▶ [Work item]:
Among the lines of the material, copy those that hold the string "isinstance".

▶ [Data shown]:
[Start of Attachment]
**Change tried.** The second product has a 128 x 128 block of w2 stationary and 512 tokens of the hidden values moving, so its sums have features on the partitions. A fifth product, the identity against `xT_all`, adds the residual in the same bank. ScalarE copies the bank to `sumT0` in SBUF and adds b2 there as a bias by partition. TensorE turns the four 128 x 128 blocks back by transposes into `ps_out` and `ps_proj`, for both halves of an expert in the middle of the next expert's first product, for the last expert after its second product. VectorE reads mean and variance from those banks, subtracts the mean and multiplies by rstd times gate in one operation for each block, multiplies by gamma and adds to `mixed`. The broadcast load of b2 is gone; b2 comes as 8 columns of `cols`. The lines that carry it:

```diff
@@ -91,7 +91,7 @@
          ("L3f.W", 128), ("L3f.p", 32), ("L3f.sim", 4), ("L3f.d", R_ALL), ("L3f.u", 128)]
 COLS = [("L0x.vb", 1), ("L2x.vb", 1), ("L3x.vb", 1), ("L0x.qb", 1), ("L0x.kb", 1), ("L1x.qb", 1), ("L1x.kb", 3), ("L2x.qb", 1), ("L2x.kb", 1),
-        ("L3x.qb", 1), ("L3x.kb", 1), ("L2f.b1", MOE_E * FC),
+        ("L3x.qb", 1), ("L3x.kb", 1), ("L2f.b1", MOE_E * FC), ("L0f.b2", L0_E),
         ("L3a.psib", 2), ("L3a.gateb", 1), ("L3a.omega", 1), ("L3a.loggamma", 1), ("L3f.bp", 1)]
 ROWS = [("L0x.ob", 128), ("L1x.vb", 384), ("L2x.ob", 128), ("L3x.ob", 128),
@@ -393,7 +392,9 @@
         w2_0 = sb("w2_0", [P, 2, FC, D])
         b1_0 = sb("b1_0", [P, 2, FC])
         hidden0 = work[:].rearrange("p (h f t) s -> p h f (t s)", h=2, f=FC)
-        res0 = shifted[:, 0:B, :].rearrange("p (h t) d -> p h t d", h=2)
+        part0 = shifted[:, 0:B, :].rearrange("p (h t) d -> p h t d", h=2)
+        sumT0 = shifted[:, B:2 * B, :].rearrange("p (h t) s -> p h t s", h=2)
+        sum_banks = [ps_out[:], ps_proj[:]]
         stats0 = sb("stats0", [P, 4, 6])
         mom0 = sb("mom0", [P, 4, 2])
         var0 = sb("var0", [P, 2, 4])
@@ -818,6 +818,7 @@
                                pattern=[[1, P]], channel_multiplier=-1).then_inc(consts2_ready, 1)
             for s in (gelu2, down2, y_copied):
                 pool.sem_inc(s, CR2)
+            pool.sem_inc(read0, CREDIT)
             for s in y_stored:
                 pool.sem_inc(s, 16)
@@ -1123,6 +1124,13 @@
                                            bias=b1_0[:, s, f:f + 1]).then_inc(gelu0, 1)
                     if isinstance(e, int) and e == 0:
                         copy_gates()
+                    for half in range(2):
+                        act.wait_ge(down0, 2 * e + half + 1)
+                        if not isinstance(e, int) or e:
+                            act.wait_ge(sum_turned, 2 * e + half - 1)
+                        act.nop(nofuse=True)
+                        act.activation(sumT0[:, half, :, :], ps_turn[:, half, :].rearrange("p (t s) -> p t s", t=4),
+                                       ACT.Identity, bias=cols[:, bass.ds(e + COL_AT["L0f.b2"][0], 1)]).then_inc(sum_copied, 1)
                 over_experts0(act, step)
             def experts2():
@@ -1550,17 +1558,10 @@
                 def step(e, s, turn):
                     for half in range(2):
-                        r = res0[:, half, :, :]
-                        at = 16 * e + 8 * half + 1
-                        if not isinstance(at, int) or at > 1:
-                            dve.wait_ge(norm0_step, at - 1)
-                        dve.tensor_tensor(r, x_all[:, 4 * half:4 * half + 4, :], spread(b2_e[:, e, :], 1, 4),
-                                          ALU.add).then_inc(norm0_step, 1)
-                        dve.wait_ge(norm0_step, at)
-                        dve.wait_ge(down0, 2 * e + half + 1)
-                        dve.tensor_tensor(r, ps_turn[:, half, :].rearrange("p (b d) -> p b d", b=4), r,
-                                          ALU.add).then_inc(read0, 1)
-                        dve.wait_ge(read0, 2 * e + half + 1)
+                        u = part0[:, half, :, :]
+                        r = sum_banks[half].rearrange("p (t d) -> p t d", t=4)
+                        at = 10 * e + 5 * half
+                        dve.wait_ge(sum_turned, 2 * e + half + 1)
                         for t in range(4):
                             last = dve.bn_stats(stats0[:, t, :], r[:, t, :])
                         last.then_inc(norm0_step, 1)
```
[End of Attachment]
▶ [Answer to the problem]:
                     if isinstance(e, int) and e == 0:
+                        if not isinstance(e, int) or e:
-                        if not isinstance(at, int) or at > 1:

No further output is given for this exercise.